Au cours de cette campagne, César fait une incursion spectaculaire en Germanie (- 55) ; on connaît l’épisode du pont traversant le Rhin, construit en dix jours seulement, le général estimant que son rang est celui du peuple romain imposât qu’il ne traversât pas le fleuve en barque. Au-delà de cette question, il s’agissait de marquer les esprits. Rome réalisait un exploit technique, l’un de ceux qui conduisirent des cités gauloises à se rendre sans même livrer combat en voyant les grandes tours se déplacer et avancer vers elles. Jules César soutenait ainsi les Ubiens, un peuple germanique allié de Rome, en conflits avec d’autres tribus. Au bout de dix-huit jours de campagne en territoire germain, César fait demi-tour et détruire le pont. Certes, les Germains pouvaient livrer combat, mais le message était limpide : César va où il veut, et il est prêt à combattre encore les terribles Germains – il avait vaincu Arioviste en – 58 – si ceux-ci continuent à s’aventurer en Gaule – relevons que l’historien Paul-Marie Duval souligne que si la Gaule n’avait pas été conquise par Rome, les Germains, qui y menaient des opérations régulières, l’auraient fait, retardant par-là même l’arrivée de la civilisation occidentale et ce que cela supposait. Les deux tentatives d’invasion de l’île de Bretagne, en 55 et 54 avant Jésus-Christ, échouent néanmoins mais dissuadent les Bretons de s’aventurer sur le continent pour affronter les légions.

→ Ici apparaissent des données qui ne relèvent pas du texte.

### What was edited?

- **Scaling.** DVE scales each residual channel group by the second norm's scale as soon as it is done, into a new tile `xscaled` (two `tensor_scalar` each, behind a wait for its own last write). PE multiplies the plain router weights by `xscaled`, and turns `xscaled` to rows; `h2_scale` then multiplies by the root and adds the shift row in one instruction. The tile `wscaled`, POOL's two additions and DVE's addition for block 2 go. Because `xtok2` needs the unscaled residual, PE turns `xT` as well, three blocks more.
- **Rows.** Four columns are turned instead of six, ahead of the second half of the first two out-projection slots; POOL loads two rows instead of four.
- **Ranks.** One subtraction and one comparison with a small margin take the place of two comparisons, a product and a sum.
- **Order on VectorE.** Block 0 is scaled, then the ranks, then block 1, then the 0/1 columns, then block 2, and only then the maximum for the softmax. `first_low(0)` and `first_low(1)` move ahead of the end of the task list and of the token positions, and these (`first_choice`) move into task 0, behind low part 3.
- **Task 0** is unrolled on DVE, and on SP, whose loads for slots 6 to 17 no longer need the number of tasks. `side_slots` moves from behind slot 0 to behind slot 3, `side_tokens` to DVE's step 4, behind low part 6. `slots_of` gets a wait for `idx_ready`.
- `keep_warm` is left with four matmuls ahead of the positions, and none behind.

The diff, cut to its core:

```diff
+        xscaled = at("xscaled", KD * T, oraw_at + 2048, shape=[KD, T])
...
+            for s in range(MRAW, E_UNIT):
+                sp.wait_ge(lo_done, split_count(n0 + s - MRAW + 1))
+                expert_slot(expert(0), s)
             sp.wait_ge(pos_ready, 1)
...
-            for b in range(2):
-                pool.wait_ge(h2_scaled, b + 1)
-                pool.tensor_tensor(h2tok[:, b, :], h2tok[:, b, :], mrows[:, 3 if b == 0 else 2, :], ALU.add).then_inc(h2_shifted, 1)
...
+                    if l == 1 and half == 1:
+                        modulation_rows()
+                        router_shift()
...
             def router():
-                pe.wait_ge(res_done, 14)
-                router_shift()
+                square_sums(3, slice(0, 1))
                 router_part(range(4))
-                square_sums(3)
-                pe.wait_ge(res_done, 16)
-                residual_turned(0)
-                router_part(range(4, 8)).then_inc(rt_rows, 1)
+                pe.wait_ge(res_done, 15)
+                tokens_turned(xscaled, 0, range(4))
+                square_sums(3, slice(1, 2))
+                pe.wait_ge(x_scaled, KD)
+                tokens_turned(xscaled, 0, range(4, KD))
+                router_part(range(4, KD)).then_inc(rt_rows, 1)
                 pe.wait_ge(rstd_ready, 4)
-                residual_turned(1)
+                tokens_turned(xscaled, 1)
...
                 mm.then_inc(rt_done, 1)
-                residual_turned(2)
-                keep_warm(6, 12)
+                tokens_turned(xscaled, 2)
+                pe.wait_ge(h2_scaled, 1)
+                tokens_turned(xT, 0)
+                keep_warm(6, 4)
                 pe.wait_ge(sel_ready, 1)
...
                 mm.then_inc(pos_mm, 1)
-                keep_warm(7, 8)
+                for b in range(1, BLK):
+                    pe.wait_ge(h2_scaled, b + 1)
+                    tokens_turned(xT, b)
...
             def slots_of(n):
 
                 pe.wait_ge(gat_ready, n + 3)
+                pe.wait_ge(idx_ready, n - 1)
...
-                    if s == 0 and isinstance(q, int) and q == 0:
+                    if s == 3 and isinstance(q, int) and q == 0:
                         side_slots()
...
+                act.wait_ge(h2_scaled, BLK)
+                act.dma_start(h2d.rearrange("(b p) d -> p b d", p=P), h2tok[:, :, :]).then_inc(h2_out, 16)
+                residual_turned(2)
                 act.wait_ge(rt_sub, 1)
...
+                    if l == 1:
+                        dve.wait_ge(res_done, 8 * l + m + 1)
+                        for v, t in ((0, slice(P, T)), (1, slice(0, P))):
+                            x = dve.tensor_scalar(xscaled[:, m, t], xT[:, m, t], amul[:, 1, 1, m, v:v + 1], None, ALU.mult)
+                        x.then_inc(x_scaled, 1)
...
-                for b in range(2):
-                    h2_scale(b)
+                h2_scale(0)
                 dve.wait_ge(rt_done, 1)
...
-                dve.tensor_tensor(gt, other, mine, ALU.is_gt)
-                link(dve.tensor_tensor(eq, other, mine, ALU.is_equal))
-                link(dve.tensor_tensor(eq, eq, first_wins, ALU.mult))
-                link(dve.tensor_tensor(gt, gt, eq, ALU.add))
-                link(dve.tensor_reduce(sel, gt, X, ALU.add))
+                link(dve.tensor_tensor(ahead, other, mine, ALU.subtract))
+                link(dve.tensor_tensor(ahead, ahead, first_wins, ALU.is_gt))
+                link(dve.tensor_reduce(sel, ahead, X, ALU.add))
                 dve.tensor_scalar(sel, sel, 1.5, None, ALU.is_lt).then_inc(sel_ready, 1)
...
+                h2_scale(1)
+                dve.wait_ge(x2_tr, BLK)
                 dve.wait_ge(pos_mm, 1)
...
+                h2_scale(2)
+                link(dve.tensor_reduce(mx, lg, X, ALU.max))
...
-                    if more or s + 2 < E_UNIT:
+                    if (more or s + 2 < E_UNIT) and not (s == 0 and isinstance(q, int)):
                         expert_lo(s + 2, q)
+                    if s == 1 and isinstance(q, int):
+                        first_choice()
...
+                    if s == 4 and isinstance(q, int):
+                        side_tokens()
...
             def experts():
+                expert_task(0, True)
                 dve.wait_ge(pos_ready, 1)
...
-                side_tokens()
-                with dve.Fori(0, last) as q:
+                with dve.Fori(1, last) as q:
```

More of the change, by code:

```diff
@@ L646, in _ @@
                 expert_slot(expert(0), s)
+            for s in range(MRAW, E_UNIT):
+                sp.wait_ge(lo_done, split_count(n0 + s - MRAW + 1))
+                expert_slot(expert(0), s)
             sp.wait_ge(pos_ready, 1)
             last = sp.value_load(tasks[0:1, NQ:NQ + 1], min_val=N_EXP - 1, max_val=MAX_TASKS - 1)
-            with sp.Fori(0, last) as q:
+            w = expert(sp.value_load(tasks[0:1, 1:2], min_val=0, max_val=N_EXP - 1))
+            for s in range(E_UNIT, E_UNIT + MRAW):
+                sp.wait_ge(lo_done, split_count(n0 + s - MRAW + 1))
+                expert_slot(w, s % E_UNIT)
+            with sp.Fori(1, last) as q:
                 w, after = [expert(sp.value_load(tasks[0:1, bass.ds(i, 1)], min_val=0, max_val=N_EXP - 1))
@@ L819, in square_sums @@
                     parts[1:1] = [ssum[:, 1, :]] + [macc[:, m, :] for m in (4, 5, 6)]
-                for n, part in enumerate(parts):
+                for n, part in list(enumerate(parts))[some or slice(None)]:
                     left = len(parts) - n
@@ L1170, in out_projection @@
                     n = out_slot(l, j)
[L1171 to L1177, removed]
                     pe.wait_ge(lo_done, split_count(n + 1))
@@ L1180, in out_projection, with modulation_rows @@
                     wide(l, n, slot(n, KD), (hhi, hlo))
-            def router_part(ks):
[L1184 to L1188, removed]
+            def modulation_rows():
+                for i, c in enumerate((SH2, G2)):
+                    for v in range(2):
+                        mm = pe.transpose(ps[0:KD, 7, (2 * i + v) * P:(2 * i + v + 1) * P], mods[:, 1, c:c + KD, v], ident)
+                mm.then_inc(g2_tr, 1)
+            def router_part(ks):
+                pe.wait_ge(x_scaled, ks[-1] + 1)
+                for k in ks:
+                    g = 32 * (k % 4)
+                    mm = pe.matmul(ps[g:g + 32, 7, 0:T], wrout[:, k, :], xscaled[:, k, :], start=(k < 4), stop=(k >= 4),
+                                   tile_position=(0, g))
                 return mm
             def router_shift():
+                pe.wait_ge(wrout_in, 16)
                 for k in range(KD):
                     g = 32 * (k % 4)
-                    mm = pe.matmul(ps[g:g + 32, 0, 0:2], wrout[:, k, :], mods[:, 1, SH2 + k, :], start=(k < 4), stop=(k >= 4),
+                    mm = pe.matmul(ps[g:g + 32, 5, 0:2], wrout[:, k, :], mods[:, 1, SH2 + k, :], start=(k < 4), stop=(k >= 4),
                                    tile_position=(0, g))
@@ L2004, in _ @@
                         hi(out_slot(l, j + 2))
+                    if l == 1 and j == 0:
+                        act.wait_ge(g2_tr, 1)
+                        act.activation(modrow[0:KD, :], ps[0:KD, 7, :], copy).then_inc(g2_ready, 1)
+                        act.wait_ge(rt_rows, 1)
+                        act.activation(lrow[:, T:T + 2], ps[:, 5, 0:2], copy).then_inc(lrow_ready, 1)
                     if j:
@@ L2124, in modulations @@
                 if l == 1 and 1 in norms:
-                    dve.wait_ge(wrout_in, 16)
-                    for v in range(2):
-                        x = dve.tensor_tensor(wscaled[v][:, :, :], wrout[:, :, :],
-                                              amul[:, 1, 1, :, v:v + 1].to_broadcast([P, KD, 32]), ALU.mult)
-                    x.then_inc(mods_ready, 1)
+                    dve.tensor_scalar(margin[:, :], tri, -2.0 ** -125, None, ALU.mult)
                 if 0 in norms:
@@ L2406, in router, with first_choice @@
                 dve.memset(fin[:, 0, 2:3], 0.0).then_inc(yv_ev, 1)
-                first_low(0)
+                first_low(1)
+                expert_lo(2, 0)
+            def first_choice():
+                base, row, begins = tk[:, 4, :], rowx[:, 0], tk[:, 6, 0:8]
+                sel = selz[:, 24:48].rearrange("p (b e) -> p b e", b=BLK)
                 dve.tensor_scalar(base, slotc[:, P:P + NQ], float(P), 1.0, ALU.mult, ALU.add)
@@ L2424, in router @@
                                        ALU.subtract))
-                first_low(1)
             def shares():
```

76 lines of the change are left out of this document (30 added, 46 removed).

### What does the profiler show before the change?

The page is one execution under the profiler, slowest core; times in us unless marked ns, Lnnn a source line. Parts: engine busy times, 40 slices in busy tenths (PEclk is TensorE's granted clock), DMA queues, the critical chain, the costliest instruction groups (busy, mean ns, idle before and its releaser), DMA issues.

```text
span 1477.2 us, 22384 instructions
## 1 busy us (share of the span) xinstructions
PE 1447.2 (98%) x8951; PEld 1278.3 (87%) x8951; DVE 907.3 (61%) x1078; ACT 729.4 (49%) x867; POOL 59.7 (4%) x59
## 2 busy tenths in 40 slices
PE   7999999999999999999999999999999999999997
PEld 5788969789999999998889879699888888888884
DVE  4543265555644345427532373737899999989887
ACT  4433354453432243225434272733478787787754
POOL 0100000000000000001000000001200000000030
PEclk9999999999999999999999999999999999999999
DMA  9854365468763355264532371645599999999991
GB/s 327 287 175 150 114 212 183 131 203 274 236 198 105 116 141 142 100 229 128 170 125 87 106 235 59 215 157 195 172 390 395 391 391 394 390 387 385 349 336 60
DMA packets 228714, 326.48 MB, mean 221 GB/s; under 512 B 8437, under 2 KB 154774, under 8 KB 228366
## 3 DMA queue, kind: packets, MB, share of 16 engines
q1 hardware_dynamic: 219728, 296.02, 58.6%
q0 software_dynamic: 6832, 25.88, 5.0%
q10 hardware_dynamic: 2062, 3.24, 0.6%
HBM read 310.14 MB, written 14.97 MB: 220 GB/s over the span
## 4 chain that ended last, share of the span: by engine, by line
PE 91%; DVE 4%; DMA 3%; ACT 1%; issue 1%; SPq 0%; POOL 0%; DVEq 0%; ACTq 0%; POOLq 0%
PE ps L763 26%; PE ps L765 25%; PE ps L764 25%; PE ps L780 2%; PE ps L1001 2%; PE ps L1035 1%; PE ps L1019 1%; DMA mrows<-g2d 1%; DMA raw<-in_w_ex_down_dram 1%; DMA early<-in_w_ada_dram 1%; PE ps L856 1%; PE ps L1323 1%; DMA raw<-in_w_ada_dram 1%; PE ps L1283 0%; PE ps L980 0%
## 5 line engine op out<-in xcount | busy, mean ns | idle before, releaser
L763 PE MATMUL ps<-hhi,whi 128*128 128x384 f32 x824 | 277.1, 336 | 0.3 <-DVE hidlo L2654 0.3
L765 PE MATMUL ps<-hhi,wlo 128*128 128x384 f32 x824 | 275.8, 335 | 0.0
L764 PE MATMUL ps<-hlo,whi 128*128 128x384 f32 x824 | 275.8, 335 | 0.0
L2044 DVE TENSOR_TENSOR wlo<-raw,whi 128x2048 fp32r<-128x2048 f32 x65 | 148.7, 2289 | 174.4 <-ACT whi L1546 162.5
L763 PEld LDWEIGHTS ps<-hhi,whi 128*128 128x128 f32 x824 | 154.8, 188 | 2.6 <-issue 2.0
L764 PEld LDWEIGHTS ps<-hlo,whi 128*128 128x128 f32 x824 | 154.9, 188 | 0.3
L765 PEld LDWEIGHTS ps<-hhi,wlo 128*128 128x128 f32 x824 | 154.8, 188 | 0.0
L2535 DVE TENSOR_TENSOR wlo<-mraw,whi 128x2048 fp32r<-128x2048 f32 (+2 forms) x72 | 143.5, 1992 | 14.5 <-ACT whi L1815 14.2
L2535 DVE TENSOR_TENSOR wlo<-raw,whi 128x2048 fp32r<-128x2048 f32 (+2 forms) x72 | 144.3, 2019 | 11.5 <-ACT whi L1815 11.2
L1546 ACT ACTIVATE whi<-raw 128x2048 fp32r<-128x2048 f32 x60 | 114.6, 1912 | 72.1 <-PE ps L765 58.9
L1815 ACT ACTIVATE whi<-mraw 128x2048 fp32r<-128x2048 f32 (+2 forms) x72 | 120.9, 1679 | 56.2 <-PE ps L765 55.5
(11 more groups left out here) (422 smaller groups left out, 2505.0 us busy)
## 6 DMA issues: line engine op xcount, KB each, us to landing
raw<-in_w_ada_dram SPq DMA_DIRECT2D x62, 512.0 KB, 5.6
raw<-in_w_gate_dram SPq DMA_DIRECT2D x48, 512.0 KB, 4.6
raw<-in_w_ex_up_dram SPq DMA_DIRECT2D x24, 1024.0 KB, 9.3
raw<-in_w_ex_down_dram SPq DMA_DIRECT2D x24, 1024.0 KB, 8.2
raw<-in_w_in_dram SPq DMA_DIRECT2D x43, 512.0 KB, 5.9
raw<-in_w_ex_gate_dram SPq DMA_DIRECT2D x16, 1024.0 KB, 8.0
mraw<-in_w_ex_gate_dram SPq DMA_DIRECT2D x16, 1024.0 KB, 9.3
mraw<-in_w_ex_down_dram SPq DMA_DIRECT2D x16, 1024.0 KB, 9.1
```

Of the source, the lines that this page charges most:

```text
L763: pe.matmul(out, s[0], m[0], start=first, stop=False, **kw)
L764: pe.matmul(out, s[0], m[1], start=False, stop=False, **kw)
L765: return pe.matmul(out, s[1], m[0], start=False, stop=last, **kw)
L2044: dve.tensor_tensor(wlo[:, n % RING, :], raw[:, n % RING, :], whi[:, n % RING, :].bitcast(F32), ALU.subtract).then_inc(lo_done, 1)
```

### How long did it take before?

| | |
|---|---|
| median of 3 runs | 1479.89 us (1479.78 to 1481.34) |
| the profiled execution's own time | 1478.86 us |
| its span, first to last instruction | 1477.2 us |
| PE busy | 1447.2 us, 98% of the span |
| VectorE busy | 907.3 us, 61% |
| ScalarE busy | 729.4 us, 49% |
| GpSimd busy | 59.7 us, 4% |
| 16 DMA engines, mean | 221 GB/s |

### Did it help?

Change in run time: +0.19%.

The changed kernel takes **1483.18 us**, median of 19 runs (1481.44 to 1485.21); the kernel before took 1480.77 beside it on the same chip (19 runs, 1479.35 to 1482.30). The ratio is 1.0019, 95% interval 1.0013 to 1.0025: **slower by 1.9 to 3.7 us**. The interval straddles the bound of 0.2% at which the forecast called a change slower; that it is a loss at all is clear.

Ce n’est qu’à la toute fin du conflit, en – 52, qu’un jeune aristocrate arverne qui a servi dans l’armée romaine, Vercingétorix, unit les tribus sous son autorité militaire. La stratégie de la terre brûlée paraît dans un premier temps fonctionner – Vercingétorix fait brûler les villages, les récoltes, dans le but de priver les légions césariennes, loin de la province romaine et plus encore de l’Italie, de se réapprovisionner et donc de les affamer ; puis il obtient une victoire retentissante à Gergovie. Les Eduens ne soutiennent plus César, les Rèmes lui restent fidèles. C’était quoiqu’il en soit sans compter sur le génie militaire du conquérant. En effet, ce dernier feint le retour dans la Gaule transalpine. Le chef gaulois tombe dans le piège et envoie sa cavalerie. Le général romain, en plus de ses hommes, peut s’appuyer sur des mercenaires germains ; les Gaulois sont écrasés. S’ensuit le repli stratégique de Vercingétorix sur Alésia, qui allait tourner au cauchemar. Tout était pourtant en place : le marteau – Alésia –, l’enclume – la plaine –, entre les deux, César, qui a compris le plan et le retourne contre ses ennemis. Il construit une ligne de fortifications de 18 kilomètres tournée vers l’opidum, une seconde de 21 kilomètres vers la plaine. Les terrains de part et d’autres sont « minés », les pièges atroces.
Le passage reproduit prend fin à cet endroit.